Appeal from a judgment of the County Court of Rensselaer County (Dwyer, Jr., J.), rendered August 17, 1988, upon a verdict convicting defendant of the crimes of sodomy in the first degree (two counts) and sexual abuse in the first degree.
The victim of defendant’s sex offenses was the 10-year-old male cousin of defendant’s live-in girlfriend (now his wife). The victim had moved into his cousin’s household several months prior to the incidents which occurred on May 13 and 14, 1986. The victim kept the incidents to himself until September 20, 1986 when he confided in family members. Defendant was subsequently indicted for two counts of sodomy *877in the first degree and one count of sexual abuse in the first degree. At the ensuing trial, the victim testified that on May 13, 1986 defendant received two telephone calls. However, defendant testified that his home did not have a working telephone during May 1986. Defendant’s testimony was contradicted by a representative of the telephone company. After trial defendant was found guilty of all the charges against him.
On appeal defendant contends that during rebuttal testimony, questioning of the telephone company witness by the Trial Judge was excessively prosecutorial and prejudicial. We disagree. The dozen or so questions asked by the Judge were not one-sided, and merely served to clarify an issue (see, People v Ellis, 62 AD2d 469, 470; see also, People v Moulton, 43 NY2d 944). Moreover, defense counsel failed to register a protest (see, People v Charleston, 56 NY2d 886) to the questions or to the fact that the witness testified to a Social Security number at a time when the telephone company records had only been marked for identification and not yet introduced into evidence. Nor was it error for County Court to admit these records into evidence immediately after the proof had been closed, since a proper foundation had previously been laid and the People’s failure to move for their admission was simple inadvertence (see, CPL 260.30 [7]; see also, People v Olsen, 34 NY2d 349, 353). Here, the People appropriately moved to admit the records into evidence prior to the summations and charge to the jury.
Defendant next contends that the victim’s age, i.e., less than 11 years old at the time of the alleged crimes (see, Penal Law § 130.50 [3]; § 130.65 [3]), was insufficiently established. However, the victim unambiguously testified to his date of birth and the date of the occurrences. A person is competent to testify as to his own age (Koester v Rochester Candy Works, 194 NY 92, 97; Matter of 36 W. Main v New York State Liq. Auth., 285 App Div 756, 758). Unlike the exception noted in Matter of 36 W. Main v New York State Liq. Auth. (supra), the victim here was familiar with and had lived with his natural mother, from whom he acquired this knowledge. Accordingly, the victim’s age was established.
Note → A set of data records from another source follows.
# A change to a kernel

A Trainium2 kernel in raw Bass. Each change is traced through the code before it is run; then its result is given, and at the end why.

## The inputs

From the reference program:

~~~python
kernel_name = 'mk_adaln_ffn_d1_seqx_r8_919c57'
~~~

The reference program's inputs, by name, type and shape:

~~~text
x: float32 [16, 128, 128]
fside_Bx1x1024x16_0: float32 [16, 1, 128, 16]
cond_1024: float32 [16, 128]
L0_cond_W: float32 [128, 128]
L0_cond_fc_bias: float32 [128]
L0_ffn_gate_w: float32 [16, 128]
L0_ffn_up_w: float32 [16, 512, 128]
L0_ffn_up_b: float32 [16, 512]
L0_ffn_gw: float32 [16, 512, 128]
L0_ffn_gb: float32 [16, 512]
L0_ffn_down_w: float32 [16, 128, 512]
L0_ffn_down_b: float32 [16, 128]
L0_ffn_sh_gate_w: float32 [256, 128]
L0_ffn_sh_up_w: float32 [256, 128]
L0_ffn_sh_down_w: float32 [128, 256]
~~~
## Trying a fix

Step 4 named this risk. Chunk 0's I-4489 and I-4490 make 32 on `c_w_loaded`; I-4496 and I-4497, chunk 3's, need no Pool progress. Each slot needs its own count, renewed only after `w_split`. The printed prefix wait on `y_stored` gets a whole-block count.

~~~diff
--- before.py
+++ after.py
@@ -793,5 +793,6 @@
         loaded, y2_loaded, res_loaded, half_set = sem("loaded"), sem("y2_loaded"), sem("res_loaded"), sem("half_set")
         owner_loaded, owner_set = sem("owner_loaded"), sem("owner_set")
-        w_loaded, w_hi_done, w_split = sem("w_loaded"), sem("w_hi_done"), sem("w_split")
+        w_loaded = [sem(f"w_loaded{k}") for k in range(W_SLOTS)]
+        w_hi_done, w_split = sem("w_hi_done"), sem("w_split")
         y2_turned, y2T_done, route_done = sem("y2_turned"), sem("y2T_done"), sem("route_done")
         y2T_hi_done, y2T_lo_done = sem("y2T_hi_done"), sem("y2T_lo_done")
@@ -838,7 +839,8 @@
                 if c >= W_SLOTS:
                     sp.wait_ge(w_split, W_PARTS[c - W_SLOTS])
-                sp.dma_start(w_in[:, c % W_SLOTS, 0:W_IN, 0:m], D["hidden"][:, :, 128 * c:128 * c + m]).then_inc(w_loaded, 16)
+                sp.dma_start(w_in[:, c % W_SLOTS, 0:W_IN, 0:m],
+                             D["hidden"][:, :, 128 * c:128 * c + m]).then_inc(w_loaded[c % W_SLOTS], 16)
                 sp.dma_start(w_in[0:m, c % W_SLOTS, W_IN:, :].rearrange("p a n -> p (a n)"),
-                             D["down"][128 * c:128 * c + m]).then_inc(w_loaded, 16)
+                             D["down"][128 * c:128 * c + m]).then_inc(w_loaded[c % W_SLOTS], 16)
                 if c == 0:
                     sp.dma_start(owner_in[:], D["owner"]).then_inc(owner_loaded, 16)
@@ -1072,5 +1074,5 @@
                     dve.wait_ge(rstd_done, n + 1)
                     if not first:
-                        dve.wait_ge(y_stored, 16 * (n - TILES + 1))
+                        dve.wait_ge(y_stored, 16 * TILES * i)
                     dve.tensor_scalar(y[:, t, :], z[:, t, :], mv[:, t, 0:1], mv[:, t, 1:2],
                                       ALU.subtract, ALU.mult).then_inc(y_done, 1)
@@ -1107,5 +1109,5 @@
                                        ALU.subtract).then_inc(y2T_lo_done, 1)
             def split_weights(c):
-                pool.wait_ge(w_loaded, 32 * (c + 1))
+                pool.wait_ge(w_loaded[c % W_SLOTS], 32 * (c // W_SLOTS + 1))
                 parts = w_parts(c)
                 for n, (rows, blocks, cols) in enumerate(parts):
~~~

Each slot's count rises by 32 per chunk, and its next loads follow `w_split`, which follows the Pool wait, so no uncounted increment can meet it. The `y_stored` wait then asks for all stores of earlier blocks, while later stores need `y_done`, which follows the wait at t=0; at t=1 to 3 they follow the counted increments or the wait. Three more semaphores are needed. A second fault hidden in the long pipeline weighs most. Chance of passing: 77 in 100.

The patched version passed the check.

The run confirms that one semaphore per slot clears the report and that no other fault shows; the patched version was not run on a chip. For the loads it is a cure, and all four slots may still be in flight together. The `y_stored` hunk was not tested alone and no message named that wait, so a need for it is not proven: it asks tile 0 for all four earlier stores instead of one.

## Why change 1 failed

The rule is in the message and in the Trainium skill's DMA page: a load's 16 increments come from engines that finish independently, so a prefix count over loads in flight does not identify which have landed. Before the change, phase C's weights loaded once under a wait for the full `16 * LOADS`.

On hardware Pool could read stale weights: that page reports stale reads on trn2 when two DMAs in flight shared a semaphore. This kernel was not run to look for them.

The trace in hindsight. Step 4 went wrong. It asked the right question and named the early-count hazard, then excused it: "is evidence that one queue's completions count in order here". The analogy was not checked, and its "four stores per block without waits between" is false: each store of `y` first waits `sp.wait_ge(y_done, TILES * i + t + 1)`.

Finally, we find no merit with defendant’s contention that County Court erred in refusing to specifically charge that the victim’s delay in disclosing the offense should have been considered by the jury in assessing the victim’s credibility (see, People v Yeaden, 156 AD2d 208, Iv denied 75 NY2d 872; but see, Baccio v People, 41 NY 265; People v Derrick, 96 AD2d *878600). Here, the evidence shows an attack by a person in a loco parentis status with the young victim and who threatened him with death if he disclosed the incident. As recently noted by the Court of Appeals, the patterns of response among rape victims are not within the ordinary understanding of the lay jury (People v Taylor, 75 NY2d 277, 289). Moreover, a court is not bound to use specific language (People v Dory, 59 NY2d 121, 129) and in light of the comments by the defense counsel on summation and by the prosecutor in response, the comprehensive witness credibility charge given here was adequate to appraise the jury of the governing principle (see, People v Hathaway, 159 AD2d 748).
Judgment affirmed. Mahoney, P. J., Weiss, Mikoll, Yesawich, Jr., and Levine, JJ., concur.